1. Kepala Satuan Pendidikan
Partisipasi aktif kepala satuan pendidikan adalah salah satu prediktor penting
keberhasilan dalam menerapkan perubahan, meningkatkan layanan, atau
menetapkan kebijakan pelaksanaan akomodasi yang layak (fleksibilitas kurikulum
serta sarana/prasarana). Kepala sekolah berperan penting dalam memfasilitasi
perubahan sistemik dan memimpin sekolah untuk mengadopsi sikap dan praktik
baru. Agar pelaksanaan pendidikan inklusif menunjukkan manfaat yang positif,
lingkungan belajar dan proses pembelajaran harus dibangun dengan hati-hati
untuk memberikan kesempatan belajar yang luar biasa bagi semua peserta didik.

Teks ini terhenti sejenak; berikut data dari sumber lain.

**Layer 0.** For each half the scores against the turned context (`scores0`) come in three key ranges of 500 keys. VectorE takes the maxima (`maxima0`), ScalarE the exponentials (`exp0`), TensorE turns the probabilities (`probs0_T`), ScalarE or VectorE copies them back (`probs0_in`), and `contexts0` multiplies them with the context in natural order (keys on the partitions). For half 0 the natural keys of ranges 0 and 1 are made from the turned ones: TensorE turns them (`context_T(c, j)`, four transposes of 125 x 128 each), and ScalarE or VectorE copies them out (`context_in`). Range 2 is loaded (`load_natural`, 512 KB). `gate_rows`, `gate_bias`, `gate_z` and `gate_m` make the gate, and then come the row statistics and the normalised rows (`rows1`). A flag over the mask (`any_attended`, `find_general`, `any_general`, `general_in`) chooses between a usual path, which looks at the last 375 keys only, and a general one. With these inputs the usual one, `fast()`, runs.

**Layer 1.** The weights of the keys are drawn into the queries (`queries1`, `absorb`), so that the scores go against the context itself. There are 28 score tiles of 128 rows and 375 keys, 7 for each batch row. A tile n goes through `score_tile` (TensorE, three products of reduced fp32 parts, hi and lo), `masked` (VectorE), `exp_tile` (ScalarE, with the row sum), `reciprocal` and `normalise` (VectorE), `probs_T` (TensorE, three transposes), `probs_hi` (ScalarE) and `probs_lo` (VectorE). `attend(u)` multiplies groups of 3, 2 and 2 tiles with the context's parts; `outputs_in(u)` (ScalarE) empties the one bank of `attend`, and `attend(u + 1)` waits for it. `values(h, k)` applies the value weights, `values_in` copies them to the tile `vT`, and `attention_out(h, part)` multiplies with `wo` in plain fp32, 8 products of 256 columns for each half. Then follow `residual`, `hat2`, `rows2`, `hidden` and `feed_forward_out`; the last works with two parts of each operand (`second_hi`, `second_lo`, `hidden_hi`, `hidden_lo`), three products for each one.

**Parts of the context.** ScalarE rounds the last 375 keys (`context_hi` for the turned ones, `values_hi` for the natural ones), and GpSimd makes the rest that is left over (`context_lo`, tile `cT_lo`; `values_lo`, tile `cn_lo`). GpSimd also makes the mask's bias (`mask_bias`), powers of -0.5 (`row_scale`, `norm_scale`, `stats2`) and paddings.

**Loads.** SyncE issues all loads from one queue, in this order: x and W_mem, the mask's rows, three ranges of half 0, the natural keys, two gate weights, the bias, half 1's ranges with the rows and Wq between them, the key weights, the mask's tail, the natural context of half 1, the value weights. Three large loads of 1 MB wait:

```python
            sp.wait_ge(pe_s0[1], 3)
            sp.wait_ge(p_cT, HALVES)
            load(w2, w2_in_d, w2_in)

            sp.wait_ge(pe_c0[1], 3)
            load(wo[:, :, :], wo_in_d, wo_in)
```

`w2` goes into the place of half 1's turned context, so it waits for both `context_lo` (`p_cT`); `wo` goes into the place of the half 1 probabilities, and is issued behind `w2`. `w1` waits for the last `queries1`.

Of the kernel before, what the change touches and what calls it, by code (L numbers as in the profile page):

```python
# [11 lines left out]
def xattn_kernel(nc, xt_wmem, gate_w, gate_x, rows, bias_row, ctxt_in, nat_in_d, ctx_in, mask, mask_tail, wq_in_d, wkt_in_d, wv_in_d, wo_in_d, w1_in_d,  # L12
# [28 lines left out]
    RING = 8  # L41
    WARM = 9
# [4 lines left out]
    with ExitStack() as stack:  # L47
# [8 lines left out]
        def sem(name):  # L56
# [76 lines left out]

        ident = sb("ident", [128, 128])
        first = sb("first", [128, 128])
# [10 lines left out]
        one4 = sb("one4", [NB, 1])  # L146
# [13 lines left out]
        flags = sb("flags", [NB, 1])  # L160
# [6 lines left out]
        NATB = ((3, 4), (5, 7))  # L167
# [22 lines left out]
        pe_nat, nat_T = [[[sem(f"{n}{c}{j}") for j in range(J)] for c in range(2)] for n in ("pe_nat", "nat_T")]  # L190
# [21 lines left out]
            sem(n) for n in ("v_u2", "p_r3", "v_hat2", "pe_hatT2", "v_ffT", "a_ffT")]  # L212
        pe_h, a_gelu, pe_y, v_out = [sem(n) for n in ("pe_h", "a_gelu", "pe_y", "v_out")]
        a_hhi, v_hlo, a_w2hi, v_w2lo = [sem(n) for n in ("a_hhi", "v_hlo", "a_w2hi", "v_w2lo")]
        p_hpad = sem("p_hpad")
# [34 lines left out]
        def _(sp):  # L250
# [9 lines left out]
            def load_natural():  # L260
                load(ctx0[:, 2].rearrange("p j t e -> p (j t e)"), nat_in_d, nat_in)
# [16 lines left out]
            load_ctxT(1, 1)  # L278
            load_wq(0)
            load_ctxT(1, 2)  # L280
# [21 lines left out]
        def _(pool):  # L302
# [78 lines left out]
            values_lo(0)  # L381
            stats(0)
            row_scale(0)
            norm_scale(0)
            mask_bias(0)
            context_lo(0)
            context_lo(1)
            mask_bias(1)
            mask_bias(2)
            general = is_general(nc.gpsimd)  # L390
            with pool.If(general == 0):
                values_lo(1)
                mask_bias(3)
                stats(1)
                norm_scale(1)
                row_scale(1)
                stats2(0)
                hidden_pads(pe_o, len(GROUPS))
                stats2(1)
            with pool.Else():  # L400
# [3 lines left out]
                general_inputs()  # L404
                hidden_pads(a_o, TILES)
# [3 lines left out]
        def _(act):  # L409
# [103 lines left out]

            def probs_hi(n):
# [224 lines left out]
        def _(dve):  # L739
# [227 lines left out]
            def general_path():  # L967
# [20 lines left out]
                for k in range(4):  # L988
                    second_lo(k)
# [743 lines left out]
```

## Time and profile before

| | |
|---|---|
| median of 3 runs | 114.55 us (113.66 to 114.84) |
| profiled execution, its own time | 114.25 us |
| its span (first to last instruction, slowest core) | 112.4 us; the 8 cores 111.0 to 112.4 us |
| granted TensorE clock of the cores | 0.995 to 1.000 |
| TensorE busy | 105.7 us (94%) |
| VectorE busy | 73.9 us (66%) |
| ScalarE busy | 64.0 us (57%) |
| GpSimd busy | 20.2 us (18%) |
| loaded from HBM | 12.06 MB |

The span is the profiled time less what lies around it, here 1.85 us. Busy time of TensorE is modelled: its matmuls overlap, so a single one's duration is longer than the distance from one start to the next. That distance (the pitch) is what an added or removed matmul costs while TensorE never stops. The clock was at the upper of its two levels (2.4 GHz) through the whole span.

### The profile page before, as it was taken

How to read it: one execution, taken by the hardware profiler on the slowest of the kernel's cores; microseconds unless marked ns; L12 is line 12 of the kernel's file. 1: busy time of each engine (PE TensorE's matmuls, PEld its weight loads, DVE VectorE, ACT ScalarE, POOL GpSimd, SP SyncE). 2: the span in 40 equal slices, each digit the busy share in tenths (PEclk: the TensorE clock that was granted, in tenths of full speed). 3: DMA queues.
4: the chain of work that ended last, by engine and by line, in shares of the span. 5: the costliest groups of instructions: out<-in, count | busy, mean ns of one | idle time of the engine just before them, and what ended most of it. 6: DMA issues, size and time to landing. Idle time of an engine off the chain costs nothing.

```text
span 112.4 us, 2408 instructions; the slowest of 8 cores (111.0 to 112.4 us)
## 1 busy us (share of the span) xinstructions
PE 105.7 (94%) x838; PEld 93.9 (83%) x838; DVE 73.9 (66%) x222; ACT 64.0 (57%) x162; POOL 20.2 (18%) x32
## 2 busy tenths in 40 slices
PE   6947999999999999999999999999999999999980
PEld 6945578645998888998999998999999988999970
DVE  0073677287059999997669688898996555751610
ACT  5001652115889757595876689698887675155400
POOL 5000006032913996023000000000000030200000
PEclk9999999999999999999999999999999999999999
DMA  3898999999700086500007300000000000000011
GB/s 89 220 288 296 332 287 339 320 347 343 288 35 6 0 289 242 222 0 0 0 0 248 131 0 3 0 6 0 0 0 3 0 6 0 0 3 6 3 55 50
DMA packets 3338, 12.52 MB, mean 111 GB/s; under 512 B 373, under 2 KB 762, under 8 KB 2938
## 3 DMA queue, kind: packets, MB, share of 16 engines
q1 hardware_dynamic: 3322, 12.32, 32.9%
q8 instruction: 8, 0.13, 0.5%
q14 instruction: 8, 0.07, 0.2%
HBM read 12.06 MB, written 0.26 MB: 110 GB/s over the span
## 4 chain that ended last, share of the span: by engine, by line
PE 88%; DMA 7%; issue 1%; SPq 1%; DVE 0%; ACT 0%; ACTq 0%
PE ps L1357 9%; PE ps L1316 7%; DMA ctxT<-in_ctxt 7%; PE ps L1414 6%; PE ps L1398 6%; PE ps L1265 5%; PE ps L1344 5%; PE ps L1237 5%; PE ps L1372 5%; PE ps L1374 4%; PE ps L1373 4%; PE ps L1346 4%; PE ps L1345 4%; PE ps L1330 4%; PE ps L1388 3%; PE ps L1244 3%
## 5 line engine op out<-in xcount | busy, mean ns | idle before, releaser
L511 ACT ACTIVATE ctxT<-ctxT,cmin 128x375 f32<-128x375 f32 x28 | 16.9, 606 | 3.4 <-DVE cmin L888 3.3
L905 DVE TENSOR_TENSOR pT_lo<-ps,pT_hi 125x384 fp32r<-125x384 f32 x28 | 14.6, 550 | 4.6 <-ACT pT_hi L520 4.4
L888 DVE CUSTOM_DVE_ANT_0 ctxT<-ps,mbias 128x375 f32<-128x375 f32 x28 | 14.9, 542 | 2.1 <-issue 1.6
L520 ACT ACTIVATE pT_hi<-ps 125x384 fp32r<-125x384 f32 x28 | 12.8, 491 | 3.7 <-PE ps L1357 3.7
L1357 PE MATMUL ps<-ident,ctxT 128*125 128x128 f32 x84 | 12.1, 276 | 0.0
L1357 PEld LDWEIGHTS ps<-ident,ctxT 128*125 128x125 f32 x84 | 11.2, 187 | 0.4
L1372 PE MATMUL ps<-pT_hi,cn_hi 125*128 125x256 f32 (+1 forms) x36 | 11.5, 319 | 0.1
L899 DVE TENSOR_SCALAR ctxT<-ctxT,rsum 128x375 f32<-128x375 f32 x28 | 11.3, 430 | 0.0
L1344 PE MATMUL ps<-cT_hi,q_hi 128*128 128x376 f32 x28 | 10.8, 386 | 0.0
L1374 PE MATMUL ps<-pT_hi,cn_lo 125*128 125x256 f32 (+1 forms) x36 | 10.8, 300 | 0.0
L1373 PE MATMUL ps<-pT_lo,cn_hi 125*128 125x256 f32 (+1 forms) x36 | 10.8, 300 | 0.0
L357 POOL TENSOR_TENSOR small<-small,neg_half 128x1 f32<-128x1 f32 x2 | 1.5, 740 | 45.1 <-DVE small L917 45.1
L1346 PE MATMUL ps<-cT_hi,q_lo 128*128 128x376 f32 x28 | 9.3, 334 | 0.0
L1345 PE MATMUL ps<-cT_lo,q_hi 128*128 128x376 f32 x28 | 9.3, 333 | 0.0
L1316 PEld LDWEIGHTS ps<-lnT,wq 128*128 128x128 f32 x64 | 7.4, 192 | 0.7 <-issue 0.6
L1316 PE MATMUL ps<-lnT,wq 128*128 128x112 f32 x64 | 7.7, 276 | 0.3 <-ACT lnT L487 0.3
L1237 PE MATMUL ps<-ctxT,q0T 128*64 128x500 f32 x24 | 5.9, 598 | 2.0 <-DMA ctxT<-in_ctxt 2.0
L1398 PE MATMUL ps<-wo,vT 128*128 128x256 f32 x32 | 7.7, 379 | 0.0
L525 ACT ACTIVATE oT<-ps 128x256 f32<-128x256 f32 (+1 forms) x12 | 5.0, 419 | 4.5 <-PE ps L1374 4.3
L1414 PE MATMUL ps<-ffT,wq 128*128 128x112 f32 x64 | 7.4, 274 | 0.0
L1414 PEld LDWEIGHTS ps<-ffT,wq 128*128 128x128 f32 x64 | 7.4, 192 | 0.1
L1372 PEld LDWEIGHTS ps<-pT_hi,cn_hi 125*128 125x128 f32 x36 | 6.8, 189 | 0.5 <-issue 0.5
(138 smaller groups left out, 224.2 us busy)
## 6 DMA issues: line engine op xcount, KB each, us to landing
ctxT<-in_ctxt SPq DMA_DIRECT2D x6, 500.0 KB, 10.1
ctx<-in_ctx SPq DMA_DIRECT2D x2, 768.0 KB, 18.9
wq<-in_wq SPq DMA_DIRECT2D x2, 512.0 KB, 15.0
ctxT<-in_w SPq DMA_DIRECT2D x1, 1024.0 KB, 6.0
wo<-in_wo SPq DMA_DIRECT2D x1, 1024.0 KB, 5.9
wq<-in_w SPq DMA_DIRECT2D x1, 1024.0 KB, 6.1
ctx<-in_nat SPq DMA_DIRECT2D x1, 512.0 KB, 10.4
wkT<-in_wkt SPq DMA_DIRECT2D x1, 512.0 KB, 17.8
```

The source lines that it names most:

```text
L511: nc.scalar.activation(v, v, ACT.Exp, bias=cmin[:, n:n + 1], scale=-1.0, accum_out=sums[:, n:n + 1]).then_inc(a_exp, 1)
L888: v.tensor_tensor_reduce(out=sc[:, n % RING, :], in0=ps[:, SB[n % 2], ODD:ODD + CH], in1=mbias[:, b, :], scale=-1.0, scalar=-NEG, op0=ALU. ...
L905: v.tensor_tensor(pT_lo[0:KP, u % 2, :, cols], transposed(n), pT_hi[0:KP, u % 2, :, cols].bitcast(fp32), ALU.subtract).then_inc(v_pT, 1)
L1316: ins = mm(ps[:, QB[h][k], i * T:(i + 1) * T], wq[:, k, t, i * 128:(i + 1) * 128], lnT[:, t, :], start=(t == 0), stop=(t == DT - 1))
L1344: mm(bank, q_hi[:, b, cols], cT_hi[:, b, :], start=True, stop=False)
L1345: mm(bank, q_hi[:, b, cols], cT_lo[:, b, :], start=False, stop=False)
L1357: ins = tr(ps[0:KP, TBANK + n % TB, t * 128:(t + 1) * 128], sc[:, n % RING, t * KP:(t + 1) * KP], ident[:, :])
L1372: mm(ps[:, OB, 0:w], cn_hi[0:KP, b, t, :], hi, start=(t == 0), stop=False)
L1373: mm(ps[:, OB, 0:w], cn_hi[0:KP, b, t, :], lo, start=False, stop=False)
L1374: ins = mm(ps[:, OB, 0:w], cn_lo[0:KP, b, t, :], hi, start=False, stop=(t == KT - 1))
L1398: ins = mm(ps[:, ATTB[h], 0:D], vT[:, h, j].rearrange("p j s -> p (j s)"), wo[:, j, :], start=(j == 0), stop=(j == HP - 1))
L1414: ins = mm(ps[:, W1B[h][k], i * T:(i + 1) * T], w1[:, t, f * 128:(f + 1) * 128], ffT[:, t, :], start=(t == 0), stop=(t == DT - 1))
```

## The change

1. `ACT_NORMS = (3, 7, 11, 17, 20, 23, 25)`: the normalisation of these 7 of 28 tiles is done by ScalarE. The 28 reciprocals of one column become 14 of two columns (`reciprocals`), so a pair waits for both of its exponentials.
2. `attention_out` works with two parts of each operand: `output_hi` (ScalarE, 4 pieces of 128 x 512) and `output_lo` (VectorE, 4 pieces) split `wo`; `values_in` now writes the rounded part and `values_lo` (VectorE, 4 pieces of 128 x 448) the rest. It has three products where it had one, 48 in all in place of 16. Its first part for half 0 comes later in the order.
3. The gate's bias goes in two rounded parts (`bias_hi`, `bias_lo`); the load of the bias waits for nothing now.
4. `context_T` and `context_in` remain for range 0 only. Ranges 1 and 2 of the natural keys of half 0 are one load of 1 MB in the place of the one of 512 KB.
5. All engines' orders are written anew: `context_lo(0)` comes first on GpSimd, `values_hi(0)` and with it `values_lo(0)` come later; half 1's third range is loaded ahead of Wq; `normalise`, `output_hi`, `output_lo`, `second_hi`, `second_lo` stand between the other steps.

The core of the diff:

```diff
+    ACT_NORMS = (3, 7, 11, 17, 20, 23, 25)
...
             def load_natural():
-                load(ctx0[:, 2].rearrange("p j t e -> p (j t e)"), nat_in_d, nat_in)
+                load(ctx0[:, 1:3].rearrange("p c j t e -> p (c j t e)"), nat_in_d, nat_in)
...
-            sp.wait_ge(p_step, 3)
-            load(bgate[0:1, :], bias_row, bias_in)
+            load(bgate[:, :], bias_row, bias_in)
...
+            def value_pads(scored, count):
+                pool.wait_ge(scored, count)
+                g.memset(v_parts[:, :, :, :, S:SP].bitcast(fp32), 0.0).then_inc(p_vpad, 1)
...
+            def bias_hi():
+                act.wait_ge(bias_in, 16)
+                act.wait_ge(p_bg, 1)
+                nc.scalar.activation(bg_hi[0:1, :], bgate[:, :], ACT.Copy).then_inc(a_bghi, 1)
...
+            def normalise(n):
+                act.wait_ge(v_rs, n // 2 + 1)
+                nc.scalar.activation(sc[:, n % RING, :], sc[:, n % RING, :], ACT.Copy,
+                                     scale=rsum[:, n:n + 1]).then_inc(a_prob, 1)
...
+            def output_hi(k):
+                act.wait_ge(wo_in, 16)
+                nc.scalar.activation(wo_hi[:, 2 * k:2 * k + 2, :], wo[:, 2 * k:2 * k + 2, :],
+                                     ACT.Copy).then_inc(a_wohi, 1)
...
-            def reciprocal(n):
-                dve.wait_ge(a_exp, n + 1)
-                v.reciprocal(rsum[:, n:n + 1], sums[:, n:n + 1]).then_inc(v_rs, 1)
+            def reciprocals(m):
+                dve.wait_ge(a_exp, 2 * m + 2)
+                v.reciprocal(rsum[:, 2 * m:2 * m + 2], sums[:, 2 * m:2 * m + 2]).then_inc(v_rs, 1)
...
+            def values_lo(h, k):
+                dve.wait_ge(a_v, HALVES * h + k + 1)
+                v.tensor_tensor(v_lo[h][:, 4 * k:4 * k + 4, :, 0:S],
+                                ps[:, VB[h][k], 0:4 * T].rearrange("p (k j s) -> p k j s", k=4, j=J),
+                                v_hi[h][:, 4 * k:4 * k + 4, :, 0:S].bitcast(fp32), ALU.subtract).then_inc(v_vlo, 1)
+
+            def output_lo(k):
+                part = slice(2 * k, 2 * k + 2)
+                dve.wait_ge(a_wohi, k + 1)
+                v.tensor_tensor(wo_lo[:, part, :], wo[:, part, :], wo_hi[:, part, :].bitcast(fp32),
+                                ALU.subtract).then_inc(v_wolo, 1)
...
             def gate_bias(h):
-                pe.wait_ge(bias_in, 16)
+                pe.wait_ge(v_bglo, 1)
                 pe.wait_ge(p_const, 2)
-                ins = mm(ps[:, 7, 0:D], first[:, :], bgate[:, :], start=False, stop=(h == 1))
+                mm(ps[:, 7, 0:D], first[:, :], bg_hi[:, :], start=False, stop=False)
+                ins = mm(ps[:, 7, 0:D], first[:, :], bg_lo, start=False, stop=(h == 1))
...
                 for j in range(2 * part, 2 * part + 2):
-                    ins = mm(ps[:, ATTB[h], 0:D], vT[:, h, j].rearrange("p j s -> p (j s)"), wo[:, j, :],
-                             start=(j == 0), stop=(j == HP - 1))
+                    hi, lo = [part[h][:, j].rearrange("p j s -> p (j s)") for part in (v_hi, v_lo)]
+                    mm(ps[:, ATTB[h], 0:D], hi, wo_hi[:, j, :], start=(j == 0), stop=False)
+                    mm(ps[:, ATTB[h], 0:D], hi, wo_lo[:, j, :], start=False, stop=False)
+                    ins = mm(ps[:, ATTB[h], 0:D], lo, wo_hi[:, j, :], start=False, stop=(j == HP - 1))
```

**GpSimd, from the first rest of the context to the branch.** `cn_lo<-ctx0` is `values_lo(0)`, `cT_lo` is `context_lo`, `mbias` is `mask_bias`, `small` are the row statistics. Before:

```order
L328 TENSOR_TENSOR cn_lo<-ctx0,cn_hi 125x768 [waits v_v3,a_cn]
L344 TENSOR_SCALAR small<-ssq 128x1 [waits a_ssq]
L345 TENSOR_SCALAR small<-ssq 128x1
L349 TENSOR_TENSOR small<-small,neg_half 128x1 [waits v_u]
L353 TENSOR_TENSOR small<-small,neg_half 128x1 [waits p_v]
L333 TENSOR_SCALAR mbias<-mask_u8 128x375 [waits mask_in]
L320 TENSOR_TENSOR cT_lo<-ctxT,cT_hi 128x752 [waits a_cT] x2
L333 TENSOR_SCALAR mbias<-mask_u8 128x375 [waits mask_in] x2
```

Kepala sekolah bekerja sama dengan SLB/ satuan pendidikan khusus atau pihak
lain terkait yang berada dalam satu wilayah terdekat.
2. Guru Pembimbing Khusus dan Guru Umum
Setiap guru harus saling menghormati dan berpikiran terbuka terhadap filosofi
inklusif, serta dukungan administratif dan pengetahuan yang baik tentang
bagaimana memenuhi kebutuhan peserta didik berkebutuhan khusus. Keterlibatan
dan kolaborasi keduanya sangat penting untuk keberhasilan akomodasi yang
layak, seperti desain kurikulum yang sesuai, proses pembelajaran di kelas, dan
penilaian dalam pembelajaran. Guru Pembimbing Khusus (GPK) adalah guru
yang ditugaskan untuk mendampingi peserta didik berkebutuhan khusus di
sekolah, baik yang berasal dari satuan pendidikan tersebut maupun dari sekolah
luar biasa terdekat. Guru umum terdiri atas: guru kelas, guru mata pelajaran, dan
guru BK.
3. Teman Sebaya
Lingkungan belajar yang inklusif memberi banyak kesempatan kepada peserta
didik umum dan peserta didik berkebutuhan khusus untuk menjalin hubungan
dengan teman sebaya, baik dalam hubungan dalam proses pembelajaran maupun
pertemanan. Hubungan seperti itu membentuk awal persahabatan yang menjadi
sumber penting dukungan emosional. Teman sebaya menjadi hal yang paling
berkontribusi bagi keberhasilan pelaksanaan pendidikan inklusif bagi semua
peserta didik.
4. OSIS (Organisasi Siswa Intra Sekolah)
Keberadaan organisasi di satuan pendidikan wajib melibatkan dan
mengikutsertakan PDBK dalam setiap acara ataupun kegiatan yang diadakan di
satuan pendidikan. Partisipasi disesuaikan dengan kemampuan dan kondisi
PDBK. Keberadaan mereka bukan hanya menjadi peserta kegiatan, namun juga
dapat menjadi panitia atau penyelenggara kegiatan dengan pembagian tugas yang
telah disesuaikan dengan kapasitas kemampuan PDBK.